The parS sites of plasmid pcai42C are placed within the cas3 gene. In this case, we plan to investigate whether binding of the RepB protein to parS exerts regulatory effects on the expression of cas operon. The parS repeats of pAMI4 and chromosome 2 occur within long intergenic regions. In this cases, we plan to investigate (a) the influence of direction of DNA replication on genomic distribution of parSs (pAMI4 model) and (b) the role of the additional parS sites in the maintenance of an essential replicon (chromosome 2), whose replication (and partition) can be synchronized with replication (and segregation) of the main chromosome.

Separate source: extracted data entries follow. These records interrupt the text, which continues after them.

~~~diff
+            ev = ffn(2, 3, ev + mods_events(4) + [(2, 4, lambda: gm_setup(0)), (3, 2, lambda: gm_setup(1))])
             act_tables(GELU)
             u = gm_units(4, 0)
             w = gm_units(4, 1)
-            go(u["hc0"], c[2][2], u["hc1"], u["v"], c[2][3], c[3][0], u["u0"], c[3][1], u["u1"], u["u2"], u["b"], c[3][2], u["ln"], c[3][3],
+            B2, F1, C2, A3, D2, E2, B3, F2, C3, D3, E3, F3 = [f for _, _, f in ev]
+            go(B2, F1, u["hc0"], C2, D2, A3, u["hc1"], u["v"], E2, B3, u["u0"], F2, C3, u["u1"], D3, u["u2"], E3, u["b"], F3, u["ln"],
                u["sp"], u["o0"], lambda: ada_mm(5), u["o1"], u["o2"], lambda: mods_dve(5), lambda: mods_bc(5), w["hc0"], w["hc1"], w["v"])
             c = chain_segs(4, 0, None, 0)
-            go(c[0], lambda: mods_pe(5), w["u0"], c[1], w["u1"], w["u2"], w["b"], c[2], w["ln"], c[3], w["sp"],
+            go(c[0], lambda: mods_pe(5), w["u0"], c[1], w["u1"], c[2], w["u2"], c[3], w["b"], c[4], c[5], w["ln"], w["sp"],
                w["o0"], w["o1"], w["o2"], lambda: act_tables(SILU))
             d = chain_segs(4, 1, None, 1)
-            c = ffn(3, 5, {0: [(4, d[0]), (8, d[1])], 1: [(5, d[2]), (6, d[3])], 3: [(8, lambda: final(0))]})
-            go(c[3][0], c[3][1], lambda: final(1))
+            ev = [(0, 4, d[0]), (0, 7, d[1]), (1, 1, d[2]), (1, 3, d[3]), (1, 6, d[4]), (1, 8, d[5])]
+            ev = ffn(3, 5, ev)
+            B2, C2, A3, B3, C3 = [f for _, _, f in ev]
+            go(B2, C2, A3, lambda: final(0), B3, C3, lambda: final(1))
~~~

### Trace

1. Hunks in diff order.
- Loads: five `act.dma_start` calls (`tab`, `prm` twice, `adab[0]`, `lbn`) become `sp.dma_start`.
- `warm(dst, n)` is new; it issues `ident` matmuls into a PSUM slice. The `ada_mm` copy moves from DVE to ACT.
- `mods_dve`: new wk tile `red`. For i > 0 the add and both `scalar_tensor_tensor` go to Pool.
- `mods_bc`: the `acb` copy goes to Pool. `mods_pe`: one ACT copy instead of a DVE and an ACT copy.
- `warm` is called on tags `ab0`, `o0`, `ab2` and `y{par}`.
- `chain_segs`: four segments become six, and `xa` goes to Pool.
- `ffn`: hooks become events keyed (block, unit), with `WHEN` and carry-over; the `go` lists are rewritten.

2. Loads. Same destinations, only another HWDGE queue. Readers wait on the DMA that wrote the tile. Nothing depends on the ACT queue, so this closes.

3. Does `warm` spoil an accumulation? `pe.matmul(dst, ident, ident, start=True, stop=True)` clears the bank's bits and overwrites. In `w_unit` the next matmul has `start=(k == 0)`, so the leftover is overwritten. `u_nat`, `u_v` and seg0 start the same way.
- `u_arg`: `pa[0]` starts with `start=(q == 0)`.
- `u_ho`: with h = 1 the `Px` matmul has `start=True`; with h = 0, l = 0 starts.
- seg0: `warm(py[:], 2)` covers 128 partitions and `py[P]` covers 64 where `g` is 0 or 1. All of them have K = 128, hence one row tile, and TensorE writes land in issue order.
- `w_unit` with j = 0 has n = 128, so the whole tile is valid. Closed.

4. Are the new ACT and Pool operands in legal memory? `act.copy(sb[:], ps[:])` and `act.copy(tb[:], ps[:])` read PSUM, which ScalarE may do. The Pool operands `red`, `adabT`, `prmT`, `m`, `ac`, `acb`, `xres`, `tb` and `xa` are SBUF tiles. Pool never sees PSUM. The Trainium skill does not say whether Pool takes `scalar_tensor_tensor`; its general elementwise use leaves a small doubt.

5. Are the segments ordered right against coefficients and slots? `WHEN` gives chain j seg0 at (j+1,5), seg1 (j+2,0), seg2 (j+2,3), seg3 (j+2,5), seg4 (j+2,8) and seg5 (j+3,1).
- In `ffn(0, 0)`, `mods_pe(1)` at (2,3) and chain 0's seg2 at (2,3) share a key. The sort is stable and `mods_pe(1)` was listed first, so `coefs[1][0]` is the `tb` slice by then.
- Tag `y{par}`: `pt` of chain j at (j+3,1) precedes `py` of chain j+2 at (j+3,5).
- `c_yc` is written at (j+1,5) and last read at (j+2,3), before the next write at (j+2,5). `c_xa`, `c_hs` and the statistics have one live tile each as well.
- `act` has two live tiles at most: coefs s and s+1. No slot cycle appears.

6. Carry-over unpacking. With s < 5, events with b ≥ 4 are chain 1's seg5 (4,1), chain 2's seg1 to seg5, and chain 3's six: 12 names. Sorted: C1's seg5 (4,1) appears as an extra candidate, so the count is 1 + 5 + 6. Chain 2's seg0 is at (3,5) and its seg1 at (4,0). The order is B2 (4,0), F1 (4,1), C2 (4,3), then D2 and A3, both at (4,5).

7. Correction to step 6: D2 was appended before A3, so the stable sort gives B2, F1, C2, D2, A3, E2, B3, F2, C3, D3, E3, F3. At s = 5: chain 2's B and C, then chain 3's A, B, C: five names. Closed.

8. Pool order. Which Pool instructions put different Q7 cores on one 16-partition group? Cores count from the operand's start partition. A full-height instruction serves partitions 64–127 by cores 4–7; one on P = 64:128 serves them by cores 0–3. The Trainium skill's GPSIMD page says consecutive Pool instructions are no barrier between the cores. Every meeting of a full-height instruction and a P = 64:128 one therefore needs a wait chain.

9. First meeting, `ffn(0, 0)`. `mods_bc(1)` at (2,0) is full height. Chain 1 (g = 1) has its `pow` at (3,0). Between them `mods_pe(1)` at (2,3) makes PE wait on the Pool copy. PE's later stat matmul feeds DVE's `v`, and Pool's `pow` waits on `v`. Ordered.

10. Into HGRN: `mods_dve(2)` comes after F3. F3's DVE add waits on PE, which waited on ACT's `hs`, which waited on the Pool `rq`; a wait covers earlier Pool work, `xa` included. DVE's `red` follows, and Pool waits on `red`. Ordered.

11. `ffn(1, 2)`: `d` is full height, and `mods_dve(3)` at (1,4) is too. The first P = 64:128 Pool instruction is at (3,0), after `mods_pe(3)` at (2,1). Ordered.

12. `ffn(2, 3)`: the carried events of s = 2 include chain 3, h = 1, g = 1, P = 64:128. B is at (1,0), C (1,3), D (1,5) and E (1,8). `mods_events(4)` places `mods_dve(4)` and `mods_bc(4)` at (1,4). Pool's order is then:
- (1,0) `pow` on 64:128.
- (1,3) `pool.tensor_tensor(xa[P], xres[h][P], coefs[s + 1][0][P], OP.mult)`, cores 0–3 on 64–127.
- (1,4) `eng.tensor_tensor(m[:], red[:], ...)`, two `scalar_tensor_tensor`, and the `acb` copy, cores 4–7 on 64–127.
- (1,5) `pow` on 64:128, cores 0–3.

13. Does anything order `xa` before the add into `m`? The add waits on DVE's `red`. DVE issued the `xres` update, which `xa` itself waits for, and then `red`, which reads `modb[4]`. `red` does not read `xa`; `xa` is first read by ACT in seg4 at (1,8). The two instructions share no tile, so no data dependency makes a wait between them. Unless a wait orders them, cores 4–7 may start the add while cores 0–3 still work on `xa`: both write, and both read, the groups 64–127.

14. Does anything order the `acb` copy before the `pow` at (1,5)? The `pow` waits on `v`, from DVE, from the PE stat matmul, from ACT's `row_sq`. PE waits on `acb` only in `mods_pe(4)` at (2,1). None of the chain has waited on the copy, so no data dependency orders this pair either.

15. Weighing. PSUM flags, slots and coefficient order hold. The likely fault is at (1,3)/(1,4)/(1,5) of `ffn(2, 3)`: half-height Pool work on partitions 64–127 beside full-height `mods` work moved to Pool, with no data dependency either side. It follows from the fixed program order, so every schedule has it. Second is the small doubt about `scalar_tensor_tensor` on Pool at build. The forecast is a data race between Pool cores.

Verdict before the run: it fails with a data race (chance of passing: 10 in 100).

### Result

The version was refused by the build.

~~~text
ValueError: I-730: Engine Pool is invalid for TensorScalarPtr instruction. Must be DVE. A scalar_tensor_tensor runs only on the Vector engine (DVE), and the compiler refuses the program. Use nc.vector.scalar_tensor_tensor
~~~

The mechanisms responsible for stable maintenance of repABC replicons in bacterial cells have so far been analyzed only through the prism of the partitioning-replication operons themselves. The implementation of the presented project will provide first holistic insight into the structure and functioning of entire repABC replicons. The obtained results may reveal the dualistic role of the parS sites – their involvement in both active partitioning of DNA molecules and regulation of the neighboring genes expression. Moreover, analysis of the non-canonical repABC operon of A. vitis may provide valuable information on the role of the operon in synchronization of the maintenance functions of the main chromosome and chromosome 2 in the A. vitis cell cycle.